Friendship, a non-profit organisation, takes a more intuitive approach, one that was inspired by a seaplane trip to the remoter chars by the company’s founder, Runa Khan, and Kashef Mahboob Chowdhury, an architect. Mr Chowdhury, who won the prestigious riba International Prize in 2021, has said he was struck by the current-formed contours of the chars themselves. Looking at them from above, he could see “they had comet shapes, and left a trail.” The best design, he deduced, would be “a teardrop-shaped island which has a rounded elliptical front”. This layout would allow water to pass by quickly with minimal damage to the island.
Mr Chowdhury’s plinth design is a boat-like form about three metres high, 113 metres long and 73 metres wide (see picture above). Villagers’ huts line the rim. Since flood water is not safe to drink, in the centre of the plinth village is a hole for rainwater; in the dry season when the pond is low, planted gourds and squash clamber up the sides. Latrines are situated away from the settlement. It is a simple design of genius.
Two-dozen such plinth villages have now been built in the char districts, each costing about $50,000. The waters took two early examples, but the others flourish. The most impoverished families get first dibs to live on the plinths. When the waters rise, outlying families come up with their livestock to join them.
At a plinth village surrounded by fields of sweetcorn a few kilometres upstream from Gaibandha, Sadaf shares a bamboo-and-corrugated-iron home with her mother, four-year-old daughter, a cow and four goats. After being forced by the waters to move a dozen times over the years, she says, they have a degree of security they have never enjoyed before.
Often security is ensured, strangely, by mobility. It is no good growing vegetables on a char if you do not have the means to take them to market. When Friendship was set up two decades ago, Ms Khan says, its first step was often to help char villages get a boat. Denied one, growers have to wait for others to come to them to buy their produce—and accept unfavourable prices. A small, lean boat cleaving the current leaves as light a footprint as it is possible to imagine. It is often the first obvious structure to benefit impoverished char communities, especially if built by locals in Bangladesh’s “country boat” tradition.

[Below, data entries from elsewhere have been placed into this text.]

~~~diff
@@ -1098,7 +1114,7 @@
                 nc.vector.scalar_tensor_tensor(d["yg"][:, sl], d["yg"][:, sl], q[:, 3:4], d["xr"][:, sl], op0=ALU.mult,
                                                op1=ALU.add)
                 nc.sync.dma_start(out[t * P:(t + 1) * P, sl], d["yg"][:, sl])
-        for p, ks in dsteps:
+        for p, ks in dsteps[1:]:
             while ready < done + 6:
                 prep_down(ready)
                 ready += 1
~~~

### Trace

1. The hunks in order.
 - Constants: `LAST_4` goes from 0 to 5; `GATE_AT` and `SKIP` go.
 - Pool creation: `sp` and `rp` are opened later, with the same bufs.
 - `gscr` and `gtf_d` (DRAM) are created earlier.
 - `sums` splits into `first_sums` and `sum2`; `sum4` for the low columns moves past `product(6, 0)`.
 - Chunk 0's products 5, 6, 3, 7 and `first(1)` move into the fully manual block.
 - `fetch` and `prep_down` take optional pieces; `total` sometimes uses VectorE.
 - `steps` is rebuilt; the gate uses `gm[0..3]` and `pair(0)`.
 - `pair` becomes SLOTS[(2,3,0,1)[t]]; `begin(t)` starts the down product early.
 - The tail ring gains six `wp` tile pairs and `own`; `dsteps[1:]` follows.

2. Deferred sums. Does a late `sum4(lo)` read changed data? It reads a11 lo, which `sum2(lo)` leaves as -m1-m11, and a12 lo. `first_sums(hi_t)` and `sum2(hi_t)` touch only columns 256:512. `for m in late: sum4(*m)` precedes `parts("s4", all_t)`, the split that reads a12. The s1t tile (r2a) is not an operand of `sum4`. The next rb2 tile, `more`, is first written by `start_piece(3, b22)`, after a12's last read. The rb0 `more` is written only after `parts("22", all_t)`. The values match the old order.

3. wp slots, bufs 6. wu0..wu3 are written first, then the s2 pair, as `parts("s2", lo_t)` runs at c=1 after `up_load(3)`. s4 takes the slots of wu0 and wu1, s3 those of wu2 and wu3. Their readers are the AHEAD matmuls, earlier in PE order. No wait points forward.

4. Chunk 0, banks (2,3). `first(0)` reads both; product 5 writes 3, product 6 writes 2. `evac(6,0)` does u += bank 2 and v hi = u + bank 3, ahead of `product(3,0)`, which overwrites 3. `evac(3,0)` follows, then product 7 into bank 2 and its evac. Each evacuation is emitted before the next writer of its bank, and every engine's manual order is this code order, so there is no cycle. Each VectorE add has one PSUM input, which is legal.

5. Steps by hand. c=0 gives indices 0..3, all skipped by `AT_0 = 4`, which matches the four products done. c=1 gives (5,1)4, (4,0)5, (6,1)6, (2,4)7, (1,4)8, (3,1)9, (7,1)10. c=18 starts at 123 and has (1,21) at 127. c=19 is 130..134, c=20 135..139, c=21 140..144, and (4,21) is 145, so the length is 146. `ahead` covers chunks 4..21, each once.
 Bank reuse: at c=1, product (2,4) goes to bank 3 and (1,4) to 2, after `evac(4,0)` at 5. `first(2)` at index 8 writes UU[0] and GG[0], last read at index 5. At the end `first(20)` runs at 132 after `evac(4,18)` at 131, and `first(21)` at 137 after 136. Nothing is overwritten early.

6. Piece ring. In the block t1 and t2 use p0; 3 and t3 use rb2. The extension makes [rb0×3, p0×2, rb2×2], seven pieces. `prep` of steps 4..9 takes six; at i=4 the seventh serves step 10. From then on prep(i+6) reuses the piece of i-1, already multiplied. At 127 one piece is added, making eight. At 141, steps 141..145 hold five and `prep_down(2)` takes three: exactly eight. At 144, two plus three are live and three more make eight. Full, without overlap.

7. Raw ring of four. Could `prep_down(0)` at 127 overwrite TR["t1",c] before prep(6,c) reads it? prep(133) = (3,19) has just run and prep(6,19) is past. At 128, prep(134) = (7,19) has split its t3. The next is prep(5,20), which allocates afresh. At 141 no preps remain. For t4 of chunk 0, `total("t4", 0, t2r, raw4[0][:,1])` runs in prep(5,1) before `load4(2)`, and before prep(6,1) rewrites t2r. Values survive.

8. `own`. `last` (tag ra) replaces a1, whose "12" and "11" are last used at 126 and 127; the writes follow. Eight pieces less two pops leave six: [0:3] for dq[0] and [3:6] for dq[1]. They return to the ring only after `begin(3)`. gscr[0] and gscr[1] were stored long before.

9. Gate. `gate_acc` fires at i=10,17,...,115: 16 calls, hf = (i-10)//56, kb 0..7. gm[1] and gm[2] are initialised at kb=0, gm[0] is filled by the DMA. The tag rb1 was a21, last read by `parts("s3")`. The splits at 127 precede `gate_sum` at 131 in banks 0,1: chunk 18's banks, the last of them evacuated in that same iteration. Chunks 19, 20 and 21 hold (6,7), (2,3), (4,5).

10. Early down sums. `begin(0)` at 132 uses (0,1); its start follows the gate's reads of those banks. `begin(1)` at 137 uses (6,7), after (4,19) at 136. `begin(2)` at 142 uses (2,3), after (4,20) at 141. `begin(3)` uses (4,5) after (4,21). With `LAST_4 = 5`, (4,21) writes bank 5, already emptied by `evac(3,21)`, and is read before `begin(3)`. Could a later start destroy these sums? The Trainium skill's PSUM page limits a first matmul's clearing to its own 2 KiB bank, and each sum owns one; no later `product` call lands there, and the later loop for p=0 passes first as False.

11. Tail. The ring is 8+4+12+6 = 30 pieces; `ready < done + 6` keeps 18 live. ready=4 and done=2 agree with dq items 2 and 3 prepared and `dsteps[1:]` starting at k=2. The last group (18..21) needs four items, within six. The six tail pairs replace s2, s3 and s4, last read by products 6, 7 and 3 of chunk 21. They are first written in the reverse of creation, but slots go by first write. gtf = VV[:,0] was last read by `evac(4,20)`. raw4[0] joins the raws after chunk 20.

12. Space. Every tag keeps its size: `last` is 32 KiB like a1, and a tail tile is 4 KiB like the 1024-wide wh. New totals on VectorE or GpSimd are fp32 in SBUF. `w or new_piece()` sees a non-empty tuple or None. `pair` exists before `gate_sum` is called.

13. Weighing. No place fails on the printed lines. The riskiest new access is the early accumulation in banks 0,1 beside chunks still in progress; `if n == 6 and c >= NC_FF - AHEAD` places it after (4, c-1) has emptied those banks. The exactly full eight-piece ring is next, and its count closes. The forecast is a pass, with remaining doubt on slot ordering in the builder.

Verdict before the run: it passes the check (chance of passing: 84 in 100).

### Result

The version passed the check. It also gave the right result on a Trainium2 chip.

Other, less traditional, vessels followed. Three hours’ chug upstream, moored to the opposite bank, looms one of Friendship’s two hospital ships, converted with Mr Chowdhury’s involvement from a flat-bottomed steel barge. Many char communities are cut off even from primary health care, so the hospital comes to them.
It moves up and down the rivers on an advertised schedule, staying at each spot for weeks. Corrugated-iron shelters are set up on land for patients awaiting treatment, or recuperating after it. Each year the ships’ 72 doctors, nurses and pharmacists treat 105,000 patients: they deal with everything from skin infections to cooking-fire burns, and also administer vaccines.
The concept has been extended by other non-profit organisations to floating schools: glorious timber-and-bamboo arks bringing the classroom to schoolchildren when, floodbound, the youngsters cannot get to the classroom. For generations, char-dwellers have learned to cope in a land that gives and ruthlessly takes away. Design innovations and adaptations may help them thrive for generations more.